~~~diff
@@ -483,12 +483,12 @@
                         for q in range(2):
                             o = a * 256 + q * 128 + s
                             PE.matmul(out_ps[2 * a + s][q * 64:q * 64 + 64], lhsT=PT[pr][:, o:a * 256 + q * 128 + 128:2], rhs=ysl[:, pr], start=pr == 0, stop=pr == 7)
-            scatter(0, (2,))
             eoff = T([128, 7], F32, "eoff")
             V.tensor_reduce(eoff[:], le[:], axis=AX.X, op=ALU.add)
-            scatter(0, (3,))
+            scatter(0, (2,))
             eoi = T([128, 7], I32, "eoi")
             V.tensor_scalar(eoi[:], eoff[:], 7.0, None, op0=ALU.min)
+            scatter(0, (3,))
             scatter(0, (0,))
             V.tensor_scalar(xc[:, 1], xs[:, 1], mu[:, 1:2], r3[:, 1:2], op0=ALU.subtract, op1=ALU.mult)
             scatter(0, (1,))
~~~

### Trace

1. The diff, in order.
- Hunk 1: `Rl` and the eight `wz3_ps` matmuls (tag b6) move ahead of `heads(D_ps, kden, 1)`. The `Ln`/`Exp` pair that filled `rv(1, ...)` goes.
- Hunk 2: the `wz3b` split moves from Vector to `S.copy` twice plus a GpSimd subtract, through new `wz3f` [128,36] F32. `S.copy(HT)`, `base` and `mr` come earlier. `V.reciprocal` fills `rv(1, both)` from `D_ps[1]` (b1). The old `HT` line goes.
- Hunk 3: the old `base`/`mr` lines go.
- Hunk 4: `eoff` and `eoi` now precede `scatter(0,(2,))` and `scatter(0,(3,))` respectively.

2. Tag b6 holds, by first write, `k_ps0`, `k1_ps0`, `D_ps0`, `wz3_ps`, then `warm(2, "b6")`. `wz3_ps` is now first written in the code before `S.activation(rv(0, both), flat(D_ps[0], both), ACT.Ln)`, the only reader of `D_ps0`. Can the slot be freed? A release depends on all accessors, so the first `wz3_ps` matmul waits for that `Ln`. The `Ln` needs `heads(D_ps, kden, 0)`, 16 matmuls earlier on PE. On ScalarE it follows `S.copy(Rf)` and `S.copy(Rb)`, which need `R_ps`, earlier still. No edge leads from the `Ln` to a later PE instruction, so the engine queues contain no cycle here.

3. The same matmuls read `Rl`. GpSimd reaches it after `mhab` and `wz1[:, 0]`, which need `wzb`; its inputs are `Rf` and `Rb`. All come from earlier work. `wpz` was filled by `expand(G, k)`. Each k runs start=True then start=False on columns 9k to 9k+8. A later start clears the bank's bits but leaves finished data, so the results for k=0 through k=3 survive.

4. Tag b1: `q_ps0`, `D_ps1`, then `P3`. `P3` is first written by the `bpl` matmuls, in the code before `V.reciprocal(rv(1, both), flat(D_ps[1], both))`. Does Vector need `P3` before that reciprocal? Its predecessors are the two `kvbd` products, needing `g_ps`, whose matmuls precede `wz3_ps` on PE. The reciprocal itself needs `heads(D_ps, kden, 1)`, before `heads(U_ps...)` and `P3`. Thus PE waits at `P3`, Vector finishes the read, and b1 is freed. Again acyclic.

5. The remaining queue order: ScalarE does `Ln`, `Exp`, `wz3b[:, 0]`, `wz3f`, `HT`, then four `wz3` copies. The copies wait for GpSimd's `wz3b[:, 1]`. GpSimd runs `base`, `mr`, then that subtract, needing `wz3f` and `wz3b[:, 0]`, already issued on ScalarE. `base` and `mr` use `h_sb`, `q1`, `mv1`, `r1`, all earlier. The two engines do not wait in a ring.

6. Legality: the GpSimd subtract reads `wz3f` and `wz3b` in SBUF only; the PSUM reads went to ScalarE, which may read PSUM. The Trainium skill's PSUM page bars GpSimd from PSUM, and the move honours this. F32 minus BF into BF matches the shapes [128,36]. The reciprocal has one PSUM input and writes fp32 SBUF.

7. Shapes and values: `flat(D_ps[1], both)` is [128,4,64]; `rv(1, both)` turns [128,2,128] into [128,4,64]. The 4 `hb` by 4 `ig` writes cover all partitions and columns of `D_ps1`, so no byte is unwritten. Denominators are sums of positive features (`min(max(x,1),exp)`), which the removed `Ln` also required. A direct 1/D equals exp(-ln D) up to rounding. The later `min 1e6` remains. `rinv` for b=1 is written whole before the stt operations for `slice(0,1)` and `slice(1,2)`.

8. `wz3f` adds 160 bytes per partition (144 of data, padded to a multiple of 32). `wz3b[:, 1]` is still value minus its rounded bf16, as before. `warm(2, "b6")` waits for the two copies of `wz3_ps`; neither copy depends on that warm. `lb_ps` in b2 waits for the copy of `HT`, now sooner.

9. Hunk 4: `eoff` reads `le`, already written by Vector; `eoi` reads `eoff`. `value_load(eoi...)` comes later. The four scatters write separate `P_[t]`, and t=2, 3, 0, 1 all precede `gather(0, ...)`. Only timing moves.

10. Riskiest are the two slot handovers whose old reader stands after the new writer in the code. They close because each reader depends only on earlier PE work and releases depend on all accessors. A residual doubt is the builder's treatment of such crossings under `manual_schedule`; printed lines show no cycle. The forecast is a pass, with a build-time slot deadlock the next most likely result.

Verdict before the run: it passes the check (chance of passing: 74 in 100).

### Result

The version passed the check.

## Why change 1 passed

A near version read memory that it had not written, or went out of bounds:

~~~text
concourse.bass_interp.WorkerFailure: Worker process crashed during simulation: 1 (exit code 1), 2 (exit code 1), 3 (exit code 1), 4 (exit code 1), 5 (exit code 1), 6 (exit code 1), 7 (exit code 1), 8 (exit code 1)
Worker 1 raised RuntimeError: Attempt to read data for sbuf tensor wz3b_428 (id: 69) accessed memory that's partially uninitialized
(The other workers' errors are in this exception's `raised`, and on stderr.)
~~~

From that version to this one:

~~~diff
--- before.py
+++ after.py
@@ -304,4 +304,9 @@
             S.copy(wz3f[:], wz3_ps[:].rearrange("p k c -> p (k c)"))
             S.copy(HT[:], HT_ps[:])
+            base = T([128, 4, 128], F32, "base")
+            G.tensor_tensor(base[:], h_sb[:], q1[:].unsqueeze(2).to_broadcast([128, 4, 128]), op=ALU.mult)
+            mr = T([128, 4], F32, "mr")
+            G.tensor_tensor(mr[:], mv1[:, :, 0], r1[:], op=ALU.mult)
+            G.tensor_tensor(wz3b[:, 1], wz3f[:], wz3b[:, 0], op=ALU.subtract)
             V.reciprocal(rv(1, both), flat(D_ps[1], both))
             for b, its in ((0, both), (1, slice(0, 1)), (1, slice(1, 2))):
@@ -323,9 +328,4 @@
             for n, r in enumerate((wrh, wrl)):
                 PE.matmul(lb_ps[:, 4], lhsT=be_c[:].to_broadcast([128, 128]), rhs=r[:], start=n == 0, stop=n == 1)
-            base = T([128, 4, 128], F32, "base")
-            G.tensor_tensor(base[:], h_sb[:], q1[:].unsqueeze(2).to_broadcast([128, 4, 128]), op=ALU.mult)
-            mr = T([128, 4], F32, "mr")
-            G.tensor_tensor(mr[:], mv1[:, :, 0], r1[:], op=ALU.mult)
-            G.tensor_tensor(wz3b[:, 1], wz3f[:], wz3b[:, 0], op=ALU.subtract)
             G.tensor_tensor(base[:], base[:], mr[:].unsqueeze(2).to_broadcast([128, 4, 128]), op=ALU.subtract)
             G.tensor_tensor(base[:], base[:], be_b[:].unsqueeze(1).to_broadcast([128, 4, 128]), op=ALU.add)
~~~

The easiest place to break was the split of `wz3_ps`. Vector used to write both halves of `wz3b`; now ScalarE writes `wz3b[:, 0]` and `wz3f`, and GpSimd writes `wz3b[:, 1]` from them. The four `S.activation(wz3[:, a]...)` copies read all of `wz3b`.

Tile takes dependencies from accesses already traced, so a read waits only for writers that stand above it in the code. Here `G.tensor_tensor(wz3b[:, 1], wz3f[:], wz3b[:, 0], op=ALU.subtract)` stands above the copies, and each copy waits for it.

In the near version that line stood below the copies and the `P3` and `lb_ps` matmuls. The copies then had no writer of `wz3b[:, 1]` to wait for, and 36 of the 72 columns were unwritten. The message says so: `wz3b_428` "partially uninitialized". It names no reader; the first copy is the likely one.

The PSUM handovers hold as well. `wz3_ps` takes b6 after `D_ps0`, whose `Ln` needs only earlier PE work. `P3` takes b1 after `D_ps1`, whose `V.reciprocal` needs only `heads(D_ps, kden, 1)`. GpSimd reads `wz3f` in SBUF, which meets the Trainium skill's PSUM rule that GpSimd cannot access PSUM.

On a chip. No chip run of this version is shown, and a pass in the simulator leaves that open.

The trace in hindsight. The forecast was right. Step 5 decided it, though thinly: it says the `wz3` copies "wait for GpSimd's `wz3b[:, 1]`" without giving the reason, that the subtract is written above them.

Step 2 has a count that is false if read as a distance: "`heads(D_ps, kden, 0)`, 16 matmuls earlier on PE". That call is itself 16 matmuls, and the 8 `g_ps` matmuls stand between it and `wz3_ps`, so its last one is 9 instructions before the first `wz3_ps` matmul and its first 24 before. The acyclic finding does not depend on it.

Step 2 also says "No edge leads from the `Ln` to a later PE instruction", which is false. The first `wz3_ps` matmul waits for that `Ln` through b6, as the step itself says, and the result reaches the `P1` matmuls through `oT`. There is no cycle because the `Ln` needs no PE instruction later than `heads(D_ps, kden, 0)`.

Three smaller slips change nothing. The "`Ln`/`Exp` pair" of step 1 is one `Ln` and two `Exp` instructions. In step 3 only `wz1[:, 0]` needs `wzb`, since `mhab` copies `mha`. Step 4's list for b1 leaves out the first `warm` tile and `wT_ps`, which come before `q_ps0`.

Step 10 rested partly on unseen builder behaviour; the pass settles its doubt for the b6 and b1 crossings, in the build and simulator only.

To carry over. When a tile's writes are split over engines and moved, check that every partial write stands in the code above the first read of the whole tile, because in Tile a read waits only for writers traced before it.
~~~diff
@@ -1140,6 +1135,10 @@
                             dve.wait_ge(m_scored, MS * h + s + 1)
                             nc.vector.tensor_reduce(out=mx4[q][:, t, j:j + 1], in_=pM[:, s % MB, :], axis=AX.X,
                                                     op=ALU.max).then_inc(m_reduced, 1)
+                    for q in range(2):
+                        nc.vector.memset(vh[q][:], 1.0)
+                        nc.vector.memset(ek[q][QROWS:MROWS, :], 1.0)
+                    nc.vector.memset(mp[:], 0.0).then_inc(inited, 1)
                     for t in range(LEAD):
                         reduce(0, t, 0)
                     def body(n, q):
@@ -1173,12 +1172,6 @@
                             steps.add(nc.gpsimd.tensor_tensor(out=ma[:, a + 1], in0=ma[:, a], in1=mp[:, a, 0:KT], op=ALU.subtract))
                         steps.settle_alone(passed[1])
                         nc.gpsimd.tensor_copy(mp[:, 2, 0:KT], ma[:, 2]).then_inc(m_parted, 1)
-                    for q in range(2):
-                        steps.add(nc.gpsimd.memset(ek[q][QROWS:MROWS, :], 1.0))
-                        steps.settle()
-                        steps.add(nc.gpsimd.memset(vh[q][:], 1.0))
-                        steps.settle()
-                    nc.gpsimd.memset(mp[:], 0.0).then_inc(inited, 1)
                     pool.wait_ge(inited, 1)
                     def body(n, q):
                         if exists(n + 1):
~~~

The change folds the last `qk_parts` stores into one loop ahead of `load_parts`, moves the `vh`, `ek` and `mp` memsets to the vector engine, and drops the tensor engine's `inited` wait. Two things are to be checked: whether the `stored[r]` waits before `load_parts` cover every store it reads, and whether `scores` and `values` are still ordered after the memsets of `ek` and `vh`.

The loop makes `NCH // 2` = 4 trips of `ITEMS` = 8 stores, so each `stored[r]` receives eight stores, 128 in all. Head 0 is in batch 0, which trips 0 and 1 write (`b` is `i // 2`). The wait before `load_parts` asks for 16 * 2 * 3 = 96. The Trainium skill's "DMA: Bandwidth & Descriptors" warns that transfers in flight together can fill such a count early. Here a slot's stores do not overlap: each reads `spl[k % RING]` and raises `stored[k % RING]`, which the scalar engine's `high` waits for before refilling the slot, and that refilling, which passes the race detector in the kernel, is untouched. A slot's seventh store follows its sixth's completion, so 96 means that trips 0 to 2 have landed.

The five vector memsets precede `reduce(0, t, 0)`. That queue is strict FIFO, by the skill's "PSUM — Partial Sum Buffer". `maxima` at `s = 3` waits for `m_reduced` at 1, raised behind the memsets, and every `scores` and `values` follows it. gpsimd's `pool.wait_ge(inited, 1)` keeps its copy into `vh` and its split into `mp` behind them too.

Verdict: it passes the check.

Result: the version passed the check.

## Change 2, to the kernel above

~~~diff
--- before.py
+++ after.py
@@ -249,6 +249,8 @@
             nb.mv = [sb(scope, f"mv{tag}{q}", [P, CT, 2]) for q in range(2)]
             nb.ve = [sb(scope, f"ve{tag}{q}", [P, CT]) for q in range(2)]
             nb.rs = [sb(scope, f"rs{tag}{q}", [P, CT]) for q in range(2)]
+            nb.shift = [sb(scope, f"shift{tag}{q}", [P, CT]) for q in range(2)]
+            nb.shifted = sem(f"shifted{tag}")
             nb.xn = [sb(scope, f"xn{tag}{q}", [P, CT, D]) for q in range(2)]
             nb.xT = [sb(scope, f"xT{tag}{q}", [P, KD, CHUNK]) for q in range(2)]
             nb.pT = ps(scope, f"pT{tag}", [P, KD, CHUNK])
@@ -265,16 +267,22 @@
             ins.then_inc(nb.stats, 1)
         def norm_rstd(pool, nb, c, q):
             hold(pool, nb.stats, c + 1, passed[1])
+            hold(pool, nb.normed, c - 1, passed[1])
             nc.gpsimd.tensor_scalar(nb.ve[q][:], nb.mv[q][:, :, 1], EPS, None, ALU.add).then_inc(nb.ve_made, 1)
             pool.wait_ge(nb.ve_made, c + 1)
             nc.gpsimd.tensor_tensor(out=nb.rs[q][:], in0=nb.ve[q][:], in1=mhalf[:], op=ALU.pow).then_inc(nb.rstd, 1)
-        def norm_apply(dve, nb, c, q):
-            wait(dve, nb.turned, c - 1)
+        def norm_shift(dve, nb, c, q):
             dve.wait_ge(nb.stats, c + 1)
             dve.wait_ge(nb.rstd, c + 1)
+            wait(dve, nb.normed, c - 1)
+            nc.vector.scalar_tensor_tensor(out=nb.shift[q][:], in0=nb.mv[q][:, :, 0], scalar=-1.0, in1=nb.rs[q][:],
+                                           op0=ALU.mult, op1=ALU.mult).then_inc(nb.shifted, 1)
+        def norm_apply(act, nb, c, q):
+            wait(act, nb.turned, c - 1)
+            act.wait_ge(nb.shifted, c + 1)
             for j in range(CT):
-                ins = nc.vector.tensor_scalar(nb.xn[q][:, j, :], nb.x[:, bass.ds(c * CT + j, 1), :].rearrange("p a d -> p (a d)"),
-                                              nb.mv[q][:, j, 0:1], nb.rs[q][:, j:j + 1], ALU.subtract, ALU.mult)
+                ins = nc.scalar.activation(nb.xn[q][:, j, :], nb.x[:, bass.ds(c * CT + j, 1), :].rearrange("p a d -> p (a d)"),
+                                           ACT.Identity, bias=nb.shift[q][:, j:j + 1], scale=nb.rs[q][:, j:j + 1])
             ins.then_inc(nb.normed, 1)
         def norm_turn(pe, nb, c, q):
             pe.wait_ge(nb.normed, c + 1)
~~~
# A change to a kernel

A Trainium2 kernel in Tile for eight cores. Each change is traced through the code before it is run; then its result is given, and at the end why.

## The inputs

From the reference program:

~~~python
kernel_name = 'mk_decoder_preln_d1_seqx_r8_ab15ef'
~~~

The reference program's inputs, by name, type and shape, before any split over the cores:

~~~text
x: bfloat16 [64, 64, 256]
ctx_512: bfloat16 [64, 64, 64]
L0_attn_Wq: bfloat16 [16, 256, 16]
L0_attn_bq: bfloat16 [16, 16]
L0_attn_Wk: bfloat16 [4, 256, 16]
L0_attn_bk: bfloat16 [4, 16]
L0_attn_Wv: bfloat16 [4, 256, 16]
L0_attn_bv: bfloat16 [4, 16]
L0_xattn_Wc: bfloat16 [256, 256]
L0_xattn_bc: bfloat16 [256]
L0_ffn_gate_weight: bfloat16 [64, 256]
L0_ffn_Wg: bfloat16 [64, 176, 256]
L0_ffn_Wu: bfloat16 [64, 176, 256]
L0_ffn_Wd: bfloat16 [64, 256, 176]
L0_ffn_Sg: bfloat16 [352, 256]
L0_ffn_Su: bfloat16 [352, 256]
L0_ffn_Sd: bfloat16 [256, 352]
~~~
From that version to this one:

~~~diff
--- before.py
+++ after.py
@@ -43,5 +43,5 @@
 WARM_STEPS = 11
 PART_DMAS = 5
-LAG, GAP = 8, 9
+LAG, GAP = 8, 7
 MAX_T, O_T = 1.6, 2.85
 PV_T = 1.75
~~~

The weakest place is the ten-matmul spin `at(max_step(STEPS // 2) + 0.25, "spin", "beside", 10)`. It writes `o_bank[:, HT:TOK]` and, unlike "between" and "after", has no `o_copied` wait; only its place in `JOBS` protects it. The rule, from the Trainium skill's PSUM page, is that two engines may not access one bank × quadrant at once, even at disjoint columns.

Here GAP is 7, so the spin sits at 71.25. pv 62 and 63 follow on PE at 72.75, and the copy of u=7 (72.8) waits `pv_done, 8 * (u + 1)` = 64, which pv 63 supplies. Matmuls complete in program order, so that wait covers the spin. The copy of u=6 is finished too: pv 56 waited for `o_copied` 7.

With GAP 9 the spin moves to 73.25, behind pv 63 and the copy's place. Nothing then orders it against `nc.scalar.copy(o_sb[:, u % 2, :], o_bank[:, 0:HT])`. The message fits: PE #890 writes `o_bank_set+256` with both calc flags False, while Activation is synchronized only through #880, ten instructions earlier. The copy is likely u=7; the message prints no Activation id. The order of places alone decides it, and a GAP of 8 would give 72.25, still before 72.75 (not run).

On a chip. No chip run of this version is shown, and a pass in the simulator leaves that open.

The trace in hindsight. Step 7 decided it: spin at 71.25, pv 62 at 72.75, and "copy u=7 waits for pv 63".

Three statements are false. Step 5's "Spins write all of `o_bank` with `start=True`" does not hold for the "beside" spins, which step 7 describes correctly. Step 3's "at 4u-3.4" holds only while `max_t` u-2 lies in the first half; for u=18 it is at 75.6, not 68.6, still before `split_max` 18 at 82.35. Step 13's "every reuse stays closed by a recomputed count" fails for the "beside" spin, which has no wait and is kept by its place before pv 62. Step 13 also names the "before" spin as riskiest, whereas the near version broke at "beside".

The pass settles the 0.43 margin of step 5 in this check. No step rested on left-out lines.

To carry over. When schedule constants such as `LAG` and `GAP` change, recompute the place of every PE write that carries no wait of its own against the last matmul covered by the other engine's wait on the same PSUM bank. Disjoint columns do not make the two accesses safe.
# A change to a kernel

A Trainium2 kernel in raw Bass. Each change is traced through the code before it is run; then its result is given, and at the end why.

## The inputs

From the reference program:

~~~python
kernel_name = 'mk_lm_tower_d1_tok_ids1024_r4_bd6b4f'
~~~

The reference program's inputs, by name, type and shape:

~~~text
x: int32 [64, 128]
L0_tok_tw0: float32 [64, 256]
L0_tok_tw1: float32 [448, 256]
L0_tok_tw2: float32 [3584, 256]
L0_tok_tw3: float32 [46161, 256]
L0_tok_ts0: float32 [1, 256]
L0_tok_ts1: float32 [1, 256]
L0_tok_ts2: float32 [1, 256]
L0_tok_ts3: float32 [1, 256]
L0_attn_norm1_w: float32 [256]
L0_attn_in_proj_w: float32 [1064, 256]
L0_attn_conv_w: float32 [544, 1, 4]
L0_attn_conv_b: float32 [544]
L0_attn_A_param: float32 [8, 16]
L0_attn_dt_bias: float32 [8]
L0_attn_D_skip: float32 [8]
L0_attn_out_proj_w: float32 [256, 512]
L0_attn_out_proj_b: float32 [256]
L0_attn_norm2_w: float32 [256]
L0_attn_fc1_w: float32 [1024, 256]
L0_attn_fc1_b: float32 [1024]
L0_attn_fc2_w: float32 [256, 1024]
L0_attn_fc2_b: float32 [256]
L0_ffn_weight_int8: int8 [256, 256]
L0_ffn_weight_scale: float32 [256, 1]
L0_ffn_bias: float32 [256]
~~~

PROBLEM: Check each line of the listing above, and copy it if it contains the word "ahead".

RESULT OF THE TASK:
- Hunk 1: `Rl` and the eight `wz3_ps` matmuls (tag b6) move ahead of `heads(D_ps, kden, 1)`. The `Ln`/`Exp` pair that filled `rv(1, ...)` goes.
The change folds the last `qk_parts` stores into one loop ahead of `load_parts`, moves the `vh`, `ek` and `mp` memsets to the vector engine, and drops the tensor engine's `inited` wait. Two things are to be checked: whether the `stored[r]` waits before `load_parts` cover every store it reads, and whether `scores` and `values` are still ordered after the memsets of `ek` and `vh`.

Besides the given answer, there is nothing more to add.